The size of the losses at what were supposed to be among some of China's most international and market-savvy companies is yet another reminder of how large China's problems loom and how weak its internal controls remain. The same day as Wang's announcement, Standard & Poor's, like BUSINESS WEEK owned by The McGraw-Hill Companies, downgraded China International Trust & Investment Corp., one of Beijing's most prominent financial institutions, and one other Chinese bank, to junk status. Ratings on three of the country's largest banks, including the Bank of China, were cut to the lowest investment grade.
Wang is betting his credibility on the workout. He previously headed China Construction Bank, where he set up an unprecedented joint venture investment bank with Morgan Stanley. Zhu sent him to Guangdong following a central government decision in late 1997 to rein in China's free-wheeling financial institutions, especially in the south. Wang's decision to hire Goldman is the first time a foreign investment bank has been brought in to help a troubled Chinese company.
Goldman has its work cut out. It has promised to invest $20 million in the group once the restructuring plan is completed in six months to a year.

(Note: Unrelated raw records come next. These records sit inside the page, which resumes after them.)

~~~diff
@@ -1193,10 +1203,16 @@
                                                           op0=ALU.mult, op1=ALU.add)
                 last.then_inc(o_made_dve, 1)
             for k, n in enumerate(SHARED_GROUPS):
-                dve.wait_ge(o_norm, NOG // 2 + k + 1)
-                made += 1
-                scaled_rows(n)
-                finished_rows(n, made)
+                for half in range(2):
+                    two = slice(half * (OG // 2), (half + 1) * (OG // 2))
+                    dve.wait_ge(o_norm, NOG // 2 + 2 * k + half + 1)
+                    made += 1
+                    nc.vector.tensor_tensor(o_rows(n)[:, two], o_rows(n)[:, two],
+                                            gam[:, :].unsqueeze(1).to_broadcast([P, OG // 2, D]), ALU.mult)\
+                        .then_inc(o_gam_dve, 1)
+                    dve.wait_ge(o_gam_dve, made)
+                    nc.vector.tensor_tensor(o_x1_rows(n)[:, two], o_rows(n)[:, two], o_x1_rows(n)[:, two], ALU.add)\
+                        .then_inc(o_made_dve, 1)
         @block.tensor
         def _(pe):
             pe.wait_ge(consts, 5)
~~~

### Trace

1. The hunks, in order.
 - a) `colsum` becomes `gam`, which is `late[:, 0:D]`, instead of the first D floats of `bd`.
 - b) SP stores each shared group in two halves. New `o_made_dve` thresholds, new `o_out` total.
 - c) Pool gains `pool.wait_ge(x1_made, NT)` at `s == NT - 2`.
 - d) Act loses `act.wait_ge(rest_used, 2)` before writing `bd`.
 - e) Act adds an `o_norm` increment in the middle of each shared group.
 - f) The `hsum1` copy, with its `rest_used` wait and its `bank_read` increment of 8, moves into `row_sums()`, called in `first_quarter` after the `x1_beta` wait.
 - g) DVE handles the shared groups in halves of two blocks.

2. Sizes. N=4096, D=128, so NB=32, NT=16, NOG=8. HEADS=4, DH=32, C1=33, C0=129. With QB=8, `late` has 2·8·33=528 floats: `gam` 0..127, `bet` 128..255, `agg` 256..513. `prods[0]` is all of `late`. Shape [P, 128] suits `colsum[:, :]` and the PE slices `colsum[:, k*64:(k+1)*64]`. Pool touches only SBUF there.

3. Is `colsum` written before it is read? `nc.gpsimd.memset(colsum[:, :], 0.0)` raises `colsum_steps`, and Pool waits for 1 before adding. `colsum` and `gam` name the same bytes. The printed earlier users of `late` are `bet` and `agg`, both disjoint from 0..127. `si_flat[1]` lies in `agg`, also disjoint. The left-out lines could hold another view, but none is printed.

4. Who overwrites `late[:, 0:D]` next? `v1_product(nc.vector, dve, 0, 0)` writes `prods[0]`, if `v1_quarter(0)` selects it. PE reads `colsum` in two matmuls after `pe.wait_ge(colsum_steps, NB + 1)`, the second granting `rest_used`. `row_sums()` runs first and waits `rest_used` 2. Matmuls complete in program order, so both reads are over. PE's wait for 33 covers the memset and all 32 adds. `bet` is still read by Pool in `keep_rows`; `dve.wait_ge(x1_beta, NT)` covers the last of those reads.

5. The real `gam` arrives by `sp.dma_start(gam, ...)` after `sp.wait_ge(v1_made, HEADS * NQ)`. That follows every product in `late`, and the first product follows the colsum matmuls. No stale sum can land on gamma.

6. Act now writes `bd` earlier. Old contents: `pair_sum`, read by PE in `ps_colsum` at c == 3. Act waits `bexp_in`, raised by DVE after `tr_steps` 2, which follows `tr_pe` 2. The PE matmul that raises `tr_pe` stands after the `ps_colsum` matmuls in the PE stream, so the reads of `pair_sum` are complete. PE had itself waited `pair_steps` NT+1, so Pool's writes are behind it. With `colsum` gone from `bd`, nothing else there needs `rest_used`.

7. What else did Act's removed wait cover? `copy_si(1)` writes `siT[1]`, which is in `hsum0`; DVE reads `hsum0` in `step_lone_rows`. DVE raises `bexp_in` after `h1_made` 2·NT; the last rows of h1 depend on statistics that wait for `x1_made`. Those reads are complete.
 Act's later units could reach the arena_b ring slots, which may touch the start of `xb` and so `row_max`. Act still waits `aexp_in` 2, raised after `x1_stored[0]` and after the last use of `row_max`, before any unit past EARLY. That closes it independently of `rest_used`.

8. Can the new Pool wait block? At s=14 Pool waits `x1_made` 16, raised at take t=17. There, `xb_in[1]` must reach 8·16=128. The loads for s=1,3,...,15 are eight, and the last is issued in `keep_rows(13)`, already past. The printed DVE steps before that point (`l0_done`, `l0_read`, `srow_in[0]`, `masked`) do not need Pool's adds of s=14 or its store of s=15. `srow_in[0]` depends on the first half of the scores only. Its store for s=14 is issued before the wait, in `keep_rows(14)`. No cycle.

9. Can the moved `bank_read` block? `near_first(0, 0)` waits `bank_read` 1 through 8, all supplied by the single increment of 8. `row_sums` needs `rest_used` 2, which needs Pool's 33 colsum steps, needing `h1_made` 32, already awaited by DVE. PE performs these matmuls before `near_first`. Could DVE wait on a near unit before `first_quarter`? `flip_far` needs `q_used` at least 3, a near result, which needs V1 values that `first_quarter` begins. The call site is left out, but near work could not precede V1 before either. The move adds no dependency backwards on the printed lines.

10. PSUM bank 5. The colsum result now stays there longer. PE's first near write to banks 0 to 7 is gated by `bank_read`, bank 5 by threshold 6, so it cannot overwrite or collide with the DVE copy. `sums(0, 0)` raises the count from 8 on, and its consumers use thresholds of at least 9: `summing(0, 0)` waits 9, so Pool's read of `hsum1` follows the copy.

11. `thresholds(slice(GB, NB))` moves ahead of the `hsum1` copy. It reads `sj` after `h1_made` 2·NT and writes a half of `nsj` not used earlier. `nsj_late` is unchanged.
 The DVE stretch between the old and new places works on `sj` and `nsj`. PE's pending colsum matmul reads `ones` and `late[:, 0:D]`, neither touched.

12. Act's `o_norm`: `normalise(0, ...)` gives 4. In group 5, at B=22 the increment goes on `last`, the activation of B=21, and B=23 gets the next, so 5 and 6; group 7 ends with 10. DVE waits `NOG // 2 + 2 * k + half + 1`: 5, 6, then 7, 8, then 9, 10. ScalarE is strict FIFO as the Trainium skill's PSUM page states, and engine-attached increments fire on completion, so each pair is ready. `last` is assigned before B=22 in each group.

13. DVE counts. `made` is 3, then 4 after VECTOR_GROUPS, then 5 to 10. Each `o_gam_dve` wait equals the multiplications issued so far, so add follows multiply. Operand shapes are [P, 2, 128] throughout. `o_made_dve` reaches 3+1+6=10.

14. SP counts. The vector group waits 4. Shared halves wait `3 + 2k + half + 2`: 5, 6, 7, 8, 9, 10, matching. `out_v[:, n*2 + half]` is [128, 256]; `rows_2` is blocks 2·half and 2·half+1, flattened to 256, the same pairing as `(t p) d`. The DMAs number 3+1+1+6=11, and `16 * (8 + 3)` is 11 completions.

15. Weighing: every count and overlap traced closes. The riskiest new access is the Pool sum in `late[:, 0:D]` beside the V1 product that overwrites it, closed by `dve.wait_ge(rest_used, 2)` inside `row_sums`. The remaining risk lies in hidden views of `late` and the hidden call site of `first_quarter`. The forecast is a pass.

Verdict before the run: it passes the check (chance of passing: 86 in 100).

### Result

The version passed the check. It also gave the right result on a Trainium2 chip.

With 250 banks involved in arduous negotiations, there's plenty of room for things to go wrong. Many Asian banks have real disdain for write-downs, though they may be willing to take a disguised write-off in the form of junk debt.
Wang and the Chinese have even more at stake. If restructuring doesn't work, China's already perilous standing in the international financial markets will be jeopardized. "China is trying to do the right thing," says John Godfray, a director at Dresdner Kleinwort Benson who follows Chinese conglomerates from Hong Kong, "but we've got a long way to go." Plenty of investors agree.